December 15, 2009

On Marriage


I love to sing. I am not very good at it. I don't think it's so much that I am physically incapable, but that I just don't know how to sing versus warbling along with the lyrics of a song. Sometimes if I really forget what I am doing I find myself actually singing, usually when I am in the car or alone. And as soon as I realize it I forget how to do it. One of my secret dreams is to be a wonderful singer. It is probably never going to happen. I would also like to know how to play the piano. And how to make sculptures out of wood. And how to kick box. It's odd that if we don't begin things as children we often assume it is never going to happen.

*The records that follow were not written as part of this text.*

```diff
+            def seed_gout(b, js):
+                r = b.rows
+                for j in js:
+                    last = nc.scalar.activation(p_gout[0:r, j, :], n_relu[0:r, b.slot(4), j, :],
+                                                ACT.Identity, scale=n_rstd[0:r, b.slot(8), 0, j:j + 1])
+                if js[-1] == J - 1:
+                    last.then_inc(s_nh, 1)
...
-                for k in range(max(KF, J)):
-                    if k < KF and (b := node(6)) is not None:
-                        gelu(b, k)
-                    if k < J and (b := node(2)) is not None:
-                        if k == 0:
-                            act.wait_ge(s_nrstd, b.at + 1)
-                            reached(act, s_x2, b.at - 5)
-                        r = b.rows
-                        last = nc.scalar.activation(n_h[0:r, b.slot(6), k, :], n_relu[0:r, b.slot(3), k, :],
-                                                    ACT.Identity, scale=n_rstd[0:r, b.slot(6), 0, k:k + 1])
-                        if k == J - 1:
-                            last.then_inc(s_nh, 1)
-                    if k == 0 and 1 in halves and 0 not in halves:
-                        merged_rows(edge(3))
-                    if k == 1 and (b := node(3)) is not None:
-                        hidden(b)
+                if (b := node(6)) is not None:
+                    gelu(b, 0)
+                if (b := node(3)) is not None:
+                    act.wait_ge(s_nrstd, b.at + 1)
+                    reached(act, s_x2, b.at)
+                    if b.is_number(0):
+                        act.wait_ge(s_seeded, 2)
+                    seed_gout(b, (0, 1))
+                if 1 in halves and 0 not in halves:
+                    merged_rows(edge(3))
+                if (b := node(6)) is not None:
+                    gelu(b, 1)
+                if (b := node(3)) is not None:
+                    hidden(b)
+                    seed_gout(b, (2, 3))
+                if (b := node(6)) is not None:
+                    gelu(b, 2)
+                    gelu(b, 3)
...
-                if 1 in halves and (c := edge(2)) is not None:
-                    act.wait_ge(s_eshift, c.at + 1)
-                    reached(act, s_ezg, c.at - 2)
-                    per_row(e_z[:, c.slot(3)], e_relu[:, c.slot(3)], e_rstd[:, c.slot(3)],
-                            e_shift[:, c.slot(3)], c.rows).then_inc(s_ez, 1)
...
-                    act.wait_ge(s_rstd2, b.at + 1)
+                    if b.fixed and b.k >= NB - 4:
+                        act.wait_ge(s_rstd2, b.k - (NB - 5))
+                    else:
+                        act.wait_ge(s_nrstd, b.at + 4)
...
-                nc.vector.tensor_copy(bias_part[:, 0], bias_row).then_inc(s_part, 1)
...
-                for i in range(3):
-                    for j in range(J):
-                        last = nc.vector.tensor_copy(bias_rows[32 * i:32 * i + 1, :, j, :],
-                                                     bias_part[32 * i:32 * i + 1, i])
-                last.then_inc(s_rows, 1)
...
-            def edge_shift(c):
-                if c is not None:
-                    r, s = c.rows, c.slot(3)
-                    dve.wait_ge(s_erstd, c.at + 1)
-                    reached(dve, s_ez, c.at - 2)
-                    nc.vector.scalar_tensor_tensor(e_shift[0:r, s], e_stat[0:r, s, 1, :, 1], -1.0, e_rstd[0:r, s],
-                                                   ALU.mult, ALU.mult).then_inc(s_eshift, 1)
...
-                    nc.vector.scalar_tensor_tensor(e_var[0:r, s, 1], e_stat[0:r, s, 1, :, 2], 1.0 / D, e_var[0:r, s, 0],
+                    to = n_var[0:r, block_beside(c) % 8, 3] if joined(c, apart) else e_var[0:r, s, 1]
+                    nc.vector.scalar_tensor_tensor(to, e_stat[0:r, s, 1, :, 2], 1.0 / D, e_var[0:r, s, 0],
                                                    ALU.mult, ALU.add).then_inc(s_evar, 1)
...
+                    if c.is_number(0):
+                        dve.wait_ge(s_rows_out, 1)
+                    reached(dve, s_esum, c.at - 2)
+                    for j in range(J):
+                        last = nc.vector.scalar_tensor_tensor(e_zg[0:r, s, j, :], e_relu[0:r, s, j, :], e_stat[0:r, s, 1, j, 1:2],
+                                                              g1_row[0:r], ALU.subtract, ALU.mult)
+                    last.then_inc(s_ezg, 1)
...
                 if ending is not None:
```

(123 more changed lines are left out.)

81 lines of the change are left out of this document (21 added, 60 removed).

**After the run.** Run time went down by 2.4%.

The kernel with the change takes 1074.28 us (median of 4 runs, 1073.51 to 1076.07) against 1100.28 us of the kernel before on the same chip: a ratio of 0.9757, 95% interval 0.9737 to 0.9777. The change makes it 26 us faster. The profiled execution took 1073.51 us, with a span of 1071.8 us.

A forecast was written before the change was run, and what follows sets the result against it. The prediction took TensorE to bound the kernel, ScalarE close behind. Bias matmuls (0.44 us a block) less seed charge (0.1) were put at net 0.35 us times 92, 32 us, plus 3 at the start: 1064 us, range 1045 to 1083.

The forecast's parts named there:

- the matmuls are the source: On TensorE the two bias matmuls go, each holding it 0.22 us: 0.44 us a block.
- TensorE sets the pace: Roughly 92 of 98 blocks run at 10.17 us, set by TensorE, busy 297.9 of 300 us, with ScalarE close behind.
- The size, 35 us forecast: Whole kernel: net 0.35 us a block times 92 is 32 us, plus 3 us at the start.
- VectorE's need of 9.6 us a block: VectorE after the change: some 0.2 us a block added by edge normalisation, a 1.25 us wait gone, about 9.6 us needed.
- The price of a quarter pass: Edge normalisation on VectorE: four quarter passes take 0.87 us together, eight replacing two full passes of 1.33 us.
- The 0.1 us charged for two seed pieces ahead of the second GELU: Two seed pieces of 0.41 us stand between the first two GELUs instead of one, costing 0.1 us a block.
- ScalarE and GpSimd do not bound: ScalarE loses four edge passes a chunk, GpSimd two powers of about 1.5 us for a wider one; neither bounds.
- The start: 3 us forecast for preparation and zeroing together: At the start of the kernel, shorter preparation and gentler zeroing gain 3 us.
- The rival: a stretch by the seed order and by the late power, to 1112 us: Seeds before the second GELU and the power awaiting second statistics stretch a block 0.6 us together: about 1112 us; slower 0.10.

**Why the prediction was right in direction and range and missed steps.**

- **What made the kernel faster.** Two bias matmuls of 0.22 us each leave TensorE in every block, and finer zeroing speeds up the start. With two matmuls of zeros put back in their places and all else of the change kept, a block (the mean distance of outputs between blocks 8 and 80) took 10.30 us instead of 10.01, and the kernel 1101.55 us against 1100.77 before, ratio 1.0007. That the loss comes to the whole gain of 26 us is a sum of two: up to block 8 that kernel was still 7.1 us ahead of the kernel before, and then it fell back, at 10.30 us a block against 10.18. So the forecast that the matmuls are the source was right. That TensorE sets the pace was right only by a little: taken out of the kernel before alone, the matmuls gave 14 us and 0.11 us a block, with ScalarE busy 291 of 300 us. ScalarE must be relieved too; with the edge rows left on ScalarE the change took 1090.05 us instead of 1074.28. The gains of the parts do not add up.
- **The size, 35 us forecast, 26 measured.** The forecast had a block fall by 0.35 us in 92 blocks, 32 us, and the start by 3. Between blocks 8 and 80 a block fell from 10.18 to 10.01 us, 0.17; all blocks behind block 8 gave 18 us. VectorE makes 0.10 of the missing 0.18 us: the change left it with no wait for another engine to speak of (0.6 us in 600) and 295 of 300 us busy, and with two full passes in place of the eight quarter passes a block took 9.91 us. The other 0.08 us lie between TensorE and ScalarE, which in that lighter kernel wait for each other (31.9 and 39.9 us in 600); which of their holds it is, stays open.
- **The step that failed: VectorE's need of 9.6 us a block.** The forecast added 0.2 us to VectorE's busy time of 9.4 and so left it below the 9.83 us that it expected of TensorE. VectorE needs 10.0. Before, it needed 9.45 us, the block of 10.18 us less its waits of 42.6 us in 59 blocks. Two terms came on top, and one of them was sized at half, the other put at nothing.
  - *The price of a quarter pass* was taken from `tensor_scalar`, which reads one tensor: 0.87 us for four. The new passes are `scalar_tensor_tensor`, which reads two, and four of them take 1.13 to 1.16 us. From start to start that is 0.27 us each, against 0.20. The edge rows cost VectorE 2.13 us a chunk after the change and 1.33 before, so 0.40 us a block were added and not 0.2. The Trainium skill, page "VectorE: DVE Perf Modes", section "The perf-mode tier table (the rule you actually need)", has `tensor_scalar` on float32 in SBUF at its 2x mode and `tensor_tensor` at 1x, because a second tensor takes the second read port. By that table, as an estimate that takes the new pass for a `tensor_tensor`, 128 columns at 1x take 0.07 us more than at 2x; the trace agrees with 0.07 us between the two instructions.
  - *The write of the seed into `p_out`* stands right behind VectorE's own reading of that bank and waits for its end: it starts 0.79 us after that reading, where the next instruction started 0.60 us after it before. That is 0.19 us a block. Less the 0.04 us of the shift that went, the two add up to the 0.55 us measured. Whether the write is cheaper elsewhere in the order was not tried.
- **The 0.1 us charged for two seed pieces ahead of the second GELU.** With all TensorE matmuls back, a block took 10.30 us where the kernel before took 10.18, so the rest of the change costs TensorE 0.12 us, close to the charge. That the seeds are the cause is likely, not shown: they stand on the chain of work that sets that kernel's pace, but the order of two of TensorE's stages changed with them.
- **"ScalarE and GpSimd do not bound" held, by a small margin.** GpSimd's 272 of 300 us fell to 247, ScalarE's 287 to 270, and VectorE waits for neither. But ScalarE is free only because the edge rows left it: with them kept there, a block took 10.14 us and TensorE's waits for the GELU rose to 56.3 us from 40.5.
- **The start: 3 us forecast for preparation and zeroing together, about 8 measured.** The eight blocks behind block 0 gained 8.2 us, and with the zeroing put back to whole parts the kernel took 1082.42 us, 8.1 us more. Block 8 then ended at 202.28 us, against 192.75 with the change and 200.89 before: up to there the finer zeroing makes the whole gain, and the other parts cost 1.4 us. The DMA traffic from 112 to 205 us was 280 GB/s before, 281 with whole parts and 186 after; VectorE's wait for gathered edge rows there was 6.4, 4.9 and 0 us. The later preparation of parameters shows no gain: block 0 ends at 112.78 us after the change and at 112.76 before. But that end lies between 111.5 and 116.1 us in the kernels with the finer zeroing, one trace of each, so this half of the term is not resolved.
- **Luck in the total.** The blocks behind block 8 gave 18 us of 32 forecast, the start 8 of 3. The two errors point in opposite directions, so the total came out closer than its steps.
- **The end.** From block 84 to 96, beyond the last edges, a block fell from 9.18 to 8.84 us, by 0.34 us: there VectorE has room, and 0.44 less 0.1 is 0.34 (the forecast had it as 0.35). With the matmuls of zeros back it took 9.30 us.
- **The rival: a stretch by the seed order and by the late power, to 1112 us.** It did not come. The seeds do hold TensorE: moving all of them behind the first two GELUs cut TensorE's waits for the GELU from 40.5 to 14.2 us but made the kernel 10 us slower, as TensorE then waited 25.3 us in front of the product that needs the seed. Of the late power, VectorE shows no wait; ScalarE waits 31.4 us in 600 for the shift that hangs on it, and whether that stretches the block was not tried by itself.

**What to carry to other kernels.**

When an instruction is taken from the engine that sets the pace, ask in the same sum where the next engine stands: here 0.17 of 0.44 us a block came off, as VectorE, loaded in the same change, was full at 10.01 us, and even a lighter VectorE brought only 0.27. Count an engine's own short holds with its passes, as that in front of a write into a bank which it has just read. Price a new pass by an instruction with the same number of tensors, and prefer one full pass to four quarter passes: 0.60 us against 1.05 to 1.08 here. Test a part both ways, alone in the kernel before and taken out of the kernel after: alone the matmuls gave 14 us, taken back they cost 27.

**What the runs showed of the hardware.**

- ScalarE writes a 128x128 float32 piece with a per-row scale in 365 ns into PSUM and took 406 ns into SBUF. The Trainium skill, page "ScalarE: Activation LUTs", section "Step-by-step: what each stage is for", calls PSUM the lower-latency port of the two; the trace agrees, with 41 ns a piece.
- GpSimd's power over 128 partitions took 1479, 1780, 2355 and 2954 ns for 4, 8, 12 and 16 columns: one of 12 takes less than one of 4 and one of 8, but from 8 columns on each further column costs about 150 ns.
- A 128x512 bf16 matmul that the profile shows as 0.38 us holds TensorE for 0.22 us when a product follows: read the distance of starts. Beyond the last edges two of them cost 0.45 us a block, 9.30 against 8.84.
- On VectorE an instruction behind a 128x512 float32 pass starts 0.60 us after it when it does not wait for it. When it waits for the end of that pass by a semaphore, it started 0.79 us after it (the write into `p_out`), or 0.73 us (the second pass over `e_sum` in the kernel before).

But then you always hear stories about people starting over completely and suddenly taking up mountain climbing or whatever at age fifty two. It'd probably be advantageous not to wait so long.

My grandmother has a bucket list. She'll be 85 next September. The things on her list are comparatively small when held up against the massive accomplishments she's managed during her life. Trip to Maine with the entire family. Set foot inside of the house of her Aunt and surrogate mother, Sissy. How strange to know that your time is limited. Limited by something that will happen in the immediate future, rather than this vast unimaginable finish line somewhere out there, beyond all of the other unimaginable signposts of your future. When I was a very little girl I asked Grandmother if she would come to my wedding. I guess that at that single-digit age marriage was the next signpost, or the next significant signpost. She told me that she did not know, because that was a long ways off. She brings it up every year. A few years ago she told me that she might just make it, but a lot of that was up to me. She also predicted Laura would be married first. I was a teenager at the time, drinking my first real glass of wine at a restaurant called, Trick Dog. I believed her.

I find it hard to imagine that she'll be at my wedding now. With no real intention of being married anytime soon, or even a significant other to pin the intention on, it makes me sad to think that in some way I have gotten in the way of a little girl's wishes. It makes me sad--not that I am not on the fast track to matrimony, but that at age six it was my grandmother's attendance I was concerned about.